Summary

Algebras

• A module for quaternion algebras has been implemented. Special constructions are implemented for orders over $\mbox{\bf Z}$, with given ramification and index in a maximal order. The left and right ideal arithmetic of orders in definite quaternion algebras over $\mbox{\bf Q}$ is treated, permitting enumeration of all one-sided ideal classes.

Algebraic Geometry

• A new package for computing with hyperelliptic curves and their Jacobians has been implemented. (Developed by Michael Stoll [Düsseldorf], with revisions and kernel support by members of the Magma group.)

• A major new initiative in modular forms and modular curves has been undertaken. As the first step, a Magma version of William Stein's Hecke package for computing with modular symbols has been implemented. (Developed by William Stein [Berkeley].) An alternative approach via Brandt modules associated to the ideal theory of quaternion orders has been implemented by David Kohel of the Magma group.

• Elliptic curves can now be created from a plane curve of genus one with given rational point. Functions for transformations of genus one hyperelliptic curves and elliptic curves allow for easy conversion between categories.

• The functionality for computing with elliptic curves has been expanded, including new functions for computing S-integral points, Weil pairings, and group structure over finite fields, and improved algorithms for height and rank computations over $\mbox{\bf Q}$.

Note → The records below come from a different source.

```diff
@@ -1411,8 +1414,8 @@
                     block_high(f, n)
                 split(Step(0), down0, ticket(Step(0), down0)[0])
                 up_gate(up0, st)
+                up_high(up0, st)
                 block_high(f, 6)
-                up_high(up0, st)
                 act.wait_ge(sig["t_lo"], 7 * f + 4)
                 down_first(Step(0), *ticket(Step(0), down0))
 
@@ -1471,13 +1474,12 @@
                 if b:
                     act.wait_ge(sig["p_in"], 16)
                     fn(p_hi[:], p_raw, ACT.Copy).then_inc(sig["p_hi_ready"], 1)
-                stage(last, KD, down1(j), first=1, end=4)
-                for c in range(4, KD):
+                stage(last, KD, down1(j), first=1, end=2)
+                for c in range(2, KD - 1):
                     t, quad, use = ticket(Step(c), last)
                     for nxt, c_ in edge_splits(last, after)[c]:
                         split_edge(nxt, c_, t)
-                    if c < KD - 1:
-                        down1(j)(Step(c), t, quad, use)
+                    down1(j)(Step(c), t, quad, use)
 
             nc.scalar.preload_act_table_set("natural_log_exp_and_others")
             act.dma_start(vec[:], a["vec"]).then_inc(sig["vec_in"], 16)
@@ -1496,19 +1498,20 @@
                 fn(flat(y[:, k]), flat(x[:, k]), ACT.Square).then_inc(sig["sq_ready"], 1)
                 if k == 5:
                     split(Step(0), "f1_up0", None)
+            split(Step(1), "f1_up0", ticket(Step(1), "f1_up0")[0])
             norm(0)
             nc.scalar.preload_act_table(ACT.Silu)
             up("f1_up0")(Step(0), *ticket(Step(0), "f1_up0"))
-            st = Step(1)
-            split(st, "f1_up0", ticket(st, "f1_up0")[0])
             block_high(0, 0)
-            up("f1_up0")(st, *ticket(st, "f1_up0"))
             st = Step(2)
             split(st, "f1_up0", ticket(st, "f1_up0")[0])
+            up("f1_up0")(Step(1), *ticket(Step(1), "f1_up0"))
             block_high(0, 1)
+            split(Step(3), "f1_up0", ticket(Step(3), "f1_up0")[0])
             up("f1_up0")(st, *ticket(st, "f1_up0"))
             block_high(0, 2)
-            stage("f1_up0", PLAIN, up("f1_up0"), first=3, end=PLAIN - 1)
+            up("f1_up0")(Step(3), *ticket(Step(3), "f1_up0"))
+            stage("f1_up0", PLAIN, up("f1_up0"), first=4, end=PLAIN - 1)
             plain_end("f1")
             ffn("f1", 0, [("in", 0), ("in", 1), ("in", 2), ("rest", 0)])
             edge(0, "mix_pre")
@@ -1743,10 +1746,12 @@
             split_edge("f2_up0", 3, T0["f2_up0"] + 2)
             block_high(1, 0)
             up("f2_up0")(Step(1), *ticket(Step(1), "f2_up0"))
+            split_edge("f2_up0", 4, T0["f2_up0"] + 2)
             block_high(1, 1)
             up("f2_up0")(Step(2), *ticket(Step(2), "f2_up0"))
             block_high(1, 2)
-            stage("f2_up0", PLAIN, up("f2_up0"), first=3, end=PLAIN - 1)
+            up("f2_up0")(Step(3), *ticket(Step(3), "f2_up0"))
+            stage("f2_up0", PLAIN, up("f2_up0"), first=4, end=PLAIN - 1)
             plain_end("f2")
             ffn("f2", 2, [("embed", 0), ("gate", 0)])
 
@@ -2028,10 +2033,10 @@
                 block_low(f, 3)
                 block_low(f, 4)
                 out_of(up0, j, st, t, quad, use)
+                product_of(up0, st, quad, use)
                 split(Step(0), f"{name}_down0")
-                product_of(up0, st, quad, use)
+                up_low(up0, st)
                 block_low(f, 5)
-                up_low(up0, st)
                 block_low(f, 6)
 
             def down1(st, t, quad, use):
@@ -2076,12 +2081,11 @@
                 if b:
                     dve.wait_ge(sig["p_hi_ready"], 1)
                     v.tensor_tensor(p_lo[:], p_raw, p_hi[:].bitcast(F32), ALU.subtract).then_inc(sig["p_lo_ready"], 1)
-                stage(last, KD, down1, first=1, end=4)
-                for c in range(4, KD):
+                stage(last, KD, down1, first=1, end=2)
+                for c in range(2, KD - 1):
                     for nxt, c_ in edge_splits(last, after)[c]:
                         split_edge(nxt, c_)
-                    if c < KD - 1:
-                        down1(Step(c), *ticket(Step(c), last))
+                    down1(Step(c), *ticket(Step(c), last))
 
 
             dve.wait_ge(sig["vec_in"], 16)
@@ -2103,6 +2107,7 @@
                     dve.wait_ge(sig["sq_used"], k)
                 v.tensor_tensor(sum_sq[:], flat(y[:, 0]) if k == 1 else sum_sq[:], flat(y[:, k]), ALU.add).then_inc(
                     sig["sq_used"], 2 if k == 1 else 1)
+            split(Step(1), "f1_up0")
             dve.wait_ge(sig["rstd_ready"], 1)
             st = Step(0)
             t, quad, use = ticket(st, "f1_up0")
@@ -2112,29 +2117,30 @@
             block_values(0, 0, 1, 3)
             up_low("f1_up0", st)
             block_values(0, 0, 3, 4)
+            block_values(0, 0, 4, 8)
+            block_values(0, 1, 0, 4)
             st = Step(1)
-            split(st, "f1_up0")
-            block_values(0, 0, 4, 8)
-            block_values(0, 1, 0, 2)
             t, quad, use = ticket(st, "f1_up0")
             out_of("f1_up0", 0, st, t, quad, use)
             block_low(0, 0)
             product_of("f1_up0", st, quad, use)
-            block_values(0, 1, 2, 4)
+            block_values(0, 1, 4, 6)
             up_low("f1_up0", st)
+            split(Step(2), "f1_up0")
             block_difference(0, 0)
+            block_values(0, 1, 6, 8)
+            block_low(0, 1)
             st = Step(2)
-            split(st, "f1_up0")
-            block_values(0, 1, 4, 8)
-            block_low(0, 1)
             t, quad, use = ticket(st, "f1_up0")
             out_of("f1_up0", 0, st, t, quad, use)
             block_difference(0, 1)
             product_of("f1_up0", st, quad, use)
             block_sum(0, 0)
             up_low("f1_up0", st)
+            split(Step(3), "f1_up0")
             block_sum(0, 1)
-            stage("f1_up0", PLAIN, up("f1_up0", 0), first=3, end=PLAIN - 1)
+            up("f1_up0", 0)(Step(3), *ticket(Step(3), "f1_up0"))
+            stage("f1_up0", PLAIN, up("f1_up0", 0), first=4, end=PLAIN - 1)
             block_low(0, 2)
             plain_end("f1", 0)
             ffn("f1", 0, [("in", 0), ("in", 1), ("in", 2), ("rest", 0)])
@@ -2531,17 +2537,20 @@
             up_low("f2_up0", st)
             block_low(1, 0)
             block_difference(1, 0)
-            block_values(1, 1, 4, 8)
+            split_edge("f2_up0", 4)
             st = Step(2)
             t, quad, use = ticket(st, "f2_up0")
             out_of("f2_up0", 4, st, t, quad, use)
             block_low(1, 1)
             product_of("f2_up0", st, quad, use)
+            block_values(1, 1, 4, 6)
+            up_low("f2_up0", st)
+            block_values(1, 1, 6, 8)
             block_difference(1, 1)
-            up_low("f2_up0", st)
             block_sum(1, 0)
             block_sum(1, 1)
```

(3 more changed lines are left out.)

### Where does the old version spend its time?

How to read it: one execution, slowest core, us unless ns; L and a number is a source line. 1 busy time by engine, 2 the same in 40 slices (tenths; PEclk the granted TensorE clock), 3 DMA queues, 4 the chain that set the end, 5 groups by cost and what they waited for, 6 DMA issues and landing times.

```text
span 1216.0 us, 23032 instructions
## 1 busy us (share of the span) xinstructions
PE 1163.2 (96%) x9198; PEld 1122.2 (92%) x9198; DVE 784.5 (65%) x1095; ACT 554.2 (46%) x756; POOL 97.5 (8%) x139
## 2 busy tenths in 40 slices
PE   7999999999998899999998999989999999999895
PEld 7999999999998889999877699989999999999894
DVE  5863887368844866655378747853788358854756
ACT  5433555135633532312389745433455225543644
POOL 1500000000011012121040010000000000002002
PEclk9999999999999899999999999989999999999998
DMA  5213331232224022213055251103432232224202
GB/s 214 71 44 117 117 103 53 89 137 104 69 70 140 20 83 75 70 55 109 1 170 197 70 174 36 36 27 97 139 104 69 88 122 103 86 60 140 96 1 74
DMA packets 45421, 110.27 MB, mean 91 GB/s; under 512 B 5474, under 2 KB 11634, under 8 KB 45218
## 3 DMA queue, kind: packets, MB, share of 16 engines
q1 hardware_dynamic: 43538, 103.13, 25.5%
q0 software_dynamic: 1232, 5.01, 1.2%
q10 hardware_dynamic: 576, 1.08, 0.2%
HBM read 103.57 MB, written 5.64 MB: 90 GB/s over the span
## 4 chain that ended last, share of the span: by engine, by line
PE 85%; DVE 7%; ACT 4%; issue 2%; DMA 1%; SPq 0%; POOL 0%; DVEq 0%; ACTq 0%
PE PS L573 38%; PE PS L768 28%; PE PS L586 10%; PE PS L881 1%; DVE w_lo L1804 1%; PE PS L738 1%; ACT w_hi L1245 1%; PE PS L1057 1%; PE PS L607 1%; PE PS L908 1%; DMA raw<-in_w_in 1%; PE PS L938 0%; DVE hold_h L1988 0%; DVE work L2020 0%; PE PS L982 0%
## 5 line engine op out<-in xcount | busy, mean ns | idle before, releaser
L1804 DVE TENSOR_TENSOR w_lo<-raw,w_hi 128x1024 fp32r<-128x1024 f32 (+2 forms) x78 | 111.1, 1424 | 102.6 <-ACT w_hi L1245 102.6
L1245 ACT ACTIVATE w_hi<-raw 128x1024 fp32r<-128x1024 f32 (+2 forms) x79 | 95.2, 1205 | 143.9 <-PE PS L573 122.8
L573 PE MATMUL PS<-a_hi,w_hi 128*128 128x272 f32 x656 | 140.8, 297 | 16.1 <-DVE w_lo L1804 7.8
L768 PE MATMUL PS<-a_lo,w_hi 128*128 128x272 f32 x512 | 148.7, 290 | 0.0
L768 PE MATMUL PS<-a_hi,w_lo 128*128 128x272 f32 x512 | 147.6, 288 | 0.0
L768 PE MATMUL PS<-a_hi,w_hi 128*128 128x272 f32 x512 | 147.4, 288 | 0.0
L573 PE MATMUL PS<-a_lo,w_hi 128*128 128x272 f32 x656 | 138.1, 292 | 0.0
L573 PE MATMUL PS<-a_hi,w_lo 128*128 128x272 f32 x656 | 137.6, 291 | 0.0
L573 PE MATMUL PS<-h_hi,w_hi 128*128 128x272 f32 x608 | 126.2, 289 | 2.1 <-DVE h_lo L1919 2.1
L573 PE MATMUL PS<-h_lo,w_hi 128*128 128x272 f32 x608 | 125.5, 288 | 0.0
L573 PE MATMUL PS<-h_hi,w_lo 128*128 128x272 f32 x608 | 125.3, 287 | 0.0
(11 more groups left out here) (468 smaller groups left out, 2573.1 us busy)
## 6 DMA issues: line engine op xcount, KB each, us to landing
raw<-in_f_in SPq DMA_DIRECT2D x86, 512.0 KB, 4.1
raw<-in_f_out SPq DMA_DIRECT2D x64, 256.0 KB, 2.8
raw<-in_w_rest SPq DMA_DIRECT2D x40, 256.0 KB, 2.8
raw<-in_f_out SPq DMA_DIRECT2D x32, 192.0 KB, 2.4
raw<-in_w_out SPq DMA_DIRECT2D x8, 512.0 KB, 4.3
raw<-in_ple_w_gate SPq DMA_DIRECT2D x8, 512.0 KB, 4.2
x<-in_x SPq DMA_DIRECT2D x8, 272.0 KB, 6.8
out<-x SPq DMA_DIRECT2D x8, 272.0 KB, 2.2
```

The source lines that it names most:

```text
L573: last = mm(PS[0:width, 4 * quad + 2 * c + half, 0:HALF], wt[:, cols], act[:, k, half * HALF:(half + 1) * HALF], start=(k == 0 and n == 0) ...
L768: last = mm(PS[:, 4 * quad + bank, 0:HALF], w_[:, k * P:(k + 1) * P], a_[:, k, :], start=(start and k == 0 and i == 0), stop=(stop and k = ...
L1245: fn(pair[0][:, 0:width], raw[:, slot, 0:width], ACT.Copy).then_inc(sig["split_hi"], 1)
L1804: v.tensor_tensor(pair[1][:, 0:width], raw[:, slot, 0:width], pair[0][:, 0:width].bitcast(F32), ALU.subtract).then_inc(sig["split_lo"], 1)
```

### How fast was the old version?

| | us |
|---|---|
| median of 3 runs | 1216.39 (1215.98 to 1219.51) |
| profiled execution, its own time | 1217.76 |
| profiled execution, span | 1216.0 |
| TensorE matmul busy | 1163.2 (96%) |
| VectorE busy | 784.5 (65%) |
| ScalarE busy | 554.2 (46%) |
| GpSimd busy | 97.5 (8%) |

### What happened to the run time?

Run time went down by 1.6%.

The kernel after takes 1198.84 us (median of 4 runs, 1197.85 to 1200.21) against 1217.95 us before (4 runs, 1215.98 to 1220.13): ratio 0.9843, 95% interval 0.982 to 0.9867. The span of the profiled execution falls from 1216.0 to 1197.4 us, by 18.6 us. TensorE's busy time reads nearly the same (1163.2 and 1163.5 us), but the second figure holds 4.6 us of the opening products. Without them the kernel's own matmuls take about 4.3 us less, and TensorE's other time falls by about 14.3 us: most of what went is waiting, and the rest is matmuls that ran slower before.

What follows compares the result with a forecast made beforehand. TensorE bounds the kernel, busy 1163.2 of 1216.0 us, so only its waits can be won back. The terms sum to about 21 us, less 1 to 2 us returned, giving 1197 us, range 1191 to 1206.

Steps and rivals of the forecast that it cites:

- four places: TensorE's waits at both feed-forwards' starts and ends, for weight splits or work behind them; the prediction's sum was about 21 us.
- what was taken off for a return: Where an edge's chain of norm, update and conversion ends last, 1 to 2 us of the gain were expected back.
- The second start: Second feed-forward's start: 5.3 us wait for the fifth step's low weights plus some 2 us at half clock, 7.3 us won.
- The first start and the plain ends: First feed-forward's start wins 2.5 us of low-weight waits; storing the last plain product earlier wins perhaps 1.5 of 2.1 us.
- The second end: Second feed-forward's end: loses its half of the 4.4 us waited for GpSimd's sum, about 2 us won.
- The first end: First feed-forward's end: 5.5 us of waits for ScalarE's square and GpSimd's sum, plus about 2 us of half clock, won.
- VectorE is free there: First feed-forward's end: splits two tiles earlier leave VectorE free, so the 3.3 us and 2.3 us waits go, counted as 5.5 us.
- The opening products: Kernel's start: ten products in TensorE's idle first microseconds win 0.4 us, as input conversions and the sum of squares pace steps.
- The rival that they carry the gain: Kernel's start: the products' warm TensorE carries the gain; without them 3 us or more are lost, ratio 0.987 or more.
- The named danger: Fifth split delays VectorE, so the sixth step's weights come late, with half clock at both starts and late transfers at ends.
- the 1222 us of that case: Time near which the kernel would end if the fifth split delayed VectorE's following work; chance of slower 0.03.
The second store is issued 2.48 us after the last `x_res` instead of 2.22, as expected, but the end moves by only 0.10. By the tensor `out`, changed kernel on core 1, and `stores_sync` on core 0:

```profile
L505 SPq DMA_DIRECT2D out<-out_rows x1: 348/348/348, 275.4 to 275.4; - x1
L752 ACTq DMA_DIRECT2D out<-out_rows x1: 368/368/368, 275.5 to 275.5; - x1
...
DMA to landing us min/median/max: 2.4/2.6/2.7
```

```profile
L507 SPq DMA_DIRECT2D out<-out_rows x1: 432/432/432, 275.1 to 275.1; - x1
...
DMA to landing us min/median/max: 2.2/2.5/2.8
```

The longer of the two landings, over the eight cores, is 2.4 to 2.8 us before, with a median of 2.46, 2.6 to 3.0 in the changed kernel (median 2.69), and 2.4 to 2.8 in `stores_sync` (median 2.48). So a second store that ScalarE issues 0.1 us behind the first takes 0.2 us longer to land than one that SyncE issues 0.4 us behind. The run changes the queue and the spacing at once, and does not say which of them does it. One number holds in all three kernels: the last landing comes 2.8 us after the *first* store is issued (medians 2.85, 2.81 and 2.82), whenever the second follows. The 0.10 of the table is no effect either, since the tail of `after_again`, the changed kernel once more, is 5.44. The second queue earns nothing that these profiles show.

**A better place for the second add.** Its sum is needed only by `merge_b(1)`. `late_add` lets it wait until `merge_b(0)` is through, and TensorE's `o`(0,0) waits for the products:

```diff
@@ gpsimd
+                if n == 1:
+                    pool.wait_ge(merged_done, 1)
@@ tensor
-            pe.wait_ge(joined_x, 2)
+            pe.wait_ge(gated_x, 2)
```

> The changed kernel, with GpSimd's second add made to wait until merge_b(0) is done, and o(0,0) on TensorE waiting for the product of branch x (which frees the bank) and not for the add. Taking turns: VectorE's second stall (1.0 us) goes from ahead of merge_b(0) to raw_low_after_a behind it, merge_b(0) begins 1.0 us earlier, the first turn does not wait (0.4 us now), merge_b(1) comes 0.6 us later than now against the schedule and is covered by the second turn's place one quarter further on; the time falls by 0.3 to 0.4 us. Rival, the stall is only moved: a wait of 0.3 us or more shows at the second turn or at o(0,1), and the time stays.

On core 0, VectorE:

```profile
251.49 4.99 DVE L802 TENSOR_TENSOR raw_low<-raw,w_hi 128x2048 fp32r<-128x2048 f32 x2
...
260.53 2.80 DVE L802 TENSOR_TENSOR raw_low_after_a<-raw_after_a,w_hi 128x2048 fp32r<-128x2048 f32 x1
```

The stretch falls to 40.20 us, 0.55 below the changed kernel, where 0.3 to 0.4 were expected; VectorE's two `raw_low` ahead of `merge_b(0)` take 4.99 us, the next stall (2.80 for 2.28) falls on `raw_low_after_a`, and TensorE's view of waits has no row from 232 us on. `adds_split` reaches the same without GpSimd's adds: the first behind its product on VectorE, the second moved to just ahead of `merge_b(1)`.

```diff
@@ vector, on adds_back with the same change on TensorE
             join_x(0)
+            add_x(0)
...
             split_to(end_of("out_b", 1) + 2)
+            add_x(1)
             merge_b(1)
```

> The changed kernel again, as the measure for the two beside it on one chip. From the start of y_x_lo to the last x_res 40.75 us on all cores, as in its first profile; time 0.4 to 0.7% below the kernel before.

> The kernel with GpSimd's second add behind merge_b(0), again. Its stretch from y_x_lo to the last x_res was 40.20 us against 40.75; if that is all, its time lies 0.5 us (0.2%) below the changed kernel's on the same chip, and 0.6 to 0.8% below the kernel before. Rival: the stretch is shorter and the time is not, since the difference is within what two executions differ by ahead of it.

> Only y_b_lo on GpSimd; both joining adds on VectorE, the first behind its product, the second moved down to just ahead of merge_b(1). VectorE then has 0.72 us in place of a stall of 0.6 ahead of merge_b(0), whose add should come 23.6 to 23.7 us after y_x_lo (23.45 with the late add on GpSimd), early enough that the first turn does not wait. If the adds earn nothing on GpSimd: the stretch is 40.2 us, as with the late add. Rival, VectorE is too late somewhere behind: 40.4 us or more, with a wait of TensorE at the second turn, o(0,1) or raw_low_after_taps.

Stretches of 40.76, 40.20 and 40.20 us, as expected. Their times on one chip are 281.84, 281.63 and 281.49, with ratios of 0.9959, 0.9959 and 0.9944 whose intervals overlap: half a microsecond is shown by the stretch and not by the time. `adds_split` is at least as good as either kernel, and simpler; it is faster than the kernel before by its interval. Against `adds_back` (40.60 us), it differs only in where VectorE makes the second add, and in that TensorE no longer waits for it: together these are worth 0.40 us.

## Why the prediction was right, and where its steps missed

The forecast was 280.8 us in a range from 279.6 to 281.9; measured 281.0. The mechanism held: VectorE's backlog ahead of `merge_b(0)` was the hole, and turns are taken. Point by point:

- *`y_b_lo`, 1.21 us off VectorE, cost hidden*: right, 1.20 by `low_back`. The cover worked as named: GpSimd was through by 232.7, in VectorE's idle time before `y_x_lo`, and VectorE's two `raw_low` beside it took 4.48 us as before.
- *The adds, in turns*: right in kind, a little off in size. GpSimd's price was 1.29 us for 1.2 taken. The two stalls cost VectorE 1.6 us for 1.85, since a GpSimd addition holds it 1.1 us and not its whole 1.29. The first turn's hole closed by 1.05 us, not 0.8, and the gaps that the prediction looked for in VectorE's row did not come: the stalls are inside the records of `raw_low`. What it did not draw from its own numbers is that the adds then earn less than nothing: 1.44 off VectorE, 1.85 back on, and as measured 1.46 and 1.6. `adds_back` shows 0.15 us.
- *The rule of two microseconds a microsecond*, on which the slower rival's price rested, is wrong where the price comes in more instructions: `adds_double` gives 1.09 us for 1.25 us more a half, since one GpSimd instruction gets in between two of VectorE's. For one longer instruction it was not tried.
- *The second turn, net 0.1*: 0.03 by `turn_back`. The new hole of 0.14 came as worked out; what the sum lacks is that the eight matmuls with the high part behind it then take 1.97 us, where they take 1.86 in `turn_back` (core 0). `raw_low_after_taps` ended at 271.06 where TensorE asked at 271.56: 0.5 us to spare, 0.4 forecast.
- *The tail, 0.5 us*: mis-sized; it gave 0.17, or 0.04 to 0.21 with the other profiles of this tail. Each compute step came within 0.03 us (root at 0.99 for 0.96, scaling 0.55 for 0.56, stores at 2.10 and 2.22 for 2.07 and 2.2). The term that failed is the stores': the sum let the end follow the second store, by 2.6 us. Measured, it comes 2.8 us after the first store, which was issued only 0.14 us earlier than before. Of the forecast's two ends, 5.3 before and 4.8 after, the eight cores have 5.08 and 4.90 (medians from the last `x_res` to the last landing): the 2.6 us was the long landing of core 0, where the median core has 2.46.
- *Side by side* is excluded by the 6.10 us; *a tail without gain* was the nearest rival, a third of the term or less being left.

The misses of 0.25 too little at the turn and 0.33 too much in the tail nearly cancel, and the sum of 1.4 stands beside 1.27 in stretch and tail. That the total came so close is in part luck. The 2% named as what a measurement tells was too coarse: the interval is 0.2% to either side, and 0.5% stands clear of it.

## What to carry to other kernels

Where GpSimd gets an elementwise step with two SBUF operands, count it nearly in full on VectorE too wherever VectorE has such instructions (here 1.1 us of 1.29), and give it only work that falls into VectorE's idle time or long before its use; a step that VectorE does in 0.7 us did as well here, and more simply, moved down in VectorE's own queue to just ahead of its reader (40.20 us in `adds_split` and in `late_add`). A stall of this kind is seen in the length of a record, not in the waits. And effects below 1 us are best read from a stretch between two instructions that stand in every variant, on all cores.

• Resolution graphs and splice diagrams have been introduced as a means of encoding data generated by the resolution machinery. The package includes a resolution function for curves adapted to present its output in resolution graph format.

Coding Theory

• The advanced Zimmermann algorithm for minimum weight computation has been implemented. Several other new coding theory functions have been installed.

Commutative Algebra

• A major revision of the multivariate polynomials module has been achieved. This includes a new internal random-access array representation, a fraction-free coefficient representation and new variable-size monomial representation, yielding improvements in time and space usage. Several other improvements have been done and many bugs and leaks have also been fixed.
• Affine algebras have been expanded in their functionality considerably. Further support has been added for the case for when affine algebras are fields.

Groups

• A new category has been created for the family of groups defined by a polycyclic presentation. Note that such a group may be infinite. Algorithms for element arithmetic and (some) subgroup computations analogous to those for finite soluble groups have been implemented.
• The Smith algorithm for computing the automorphism group of a finite soluble group has been implemented (with improvements) by Mike Slattery.

Incidence Structures

• Categories for Incidence Geometries (in the sense of F. Buekenhout) and Coset Geometries have been implemented by Dimitri Leemans.

Linear Algebra and Module Theory

• A new feature that allows the creation of a matrix without having to predefine its parent structure has been introduced. A matrix may be expressed in a broad range of different formats. This is expected to make working with matrices a great deal easier. In addition, an extensive range of functions for creating matrices having a special structure (block, sparse, scalar, diagonal) has been provided. A new chapter in the Handbook brings together all the operations available for matrices.
• The existing facilities for K[G]-modules have been generalised so that the great majority of them apply to modules defined over a (matrix) algebra. As part of the restructuring, this class of modules is described in a new chapter that forms the first chapter in a new series (Handbook Part) relating to Representation Theory.

Rings, Fields and Orders

• A new system has been developed for computing with algebraically closed fields, which have the property that they always contain all the roots of any polynomial defined over them. One can now compute the variety of any zero-dimensional multivariate polynomial ideal over the algebraic closure of its base field.

• The new MONSTER random number generator of G. Marsaglia has been implemented, replacing a weak linear congruential generator.

• Index calculus methods for discrete logarithm computations in prime finite fields have been implemented.

• The algebraic number fields module has been upgraded to correspond to KANT/Kash V2.2. In particular, this provides the user with much improved algorithms for class group and unit group computation.
• The algorithms for computing the Galois group of a number field (more precisely, its splitting field) have been extended by Katharina Geissler so that it is now possible to compute Galois groups for fields having degree up to 20 (previously 15).
• The original KANT/Kash module for function fields has been completely revised and its facilities have been vastly expanded by Florian Hess. In particular, machinery has been introduced for working with places and divisors.
• Local rings and fields have been improved and expanded. A wider range of local rings and fields may be created since inertia rings can now be specified by an inertia polynomial as well as by degree.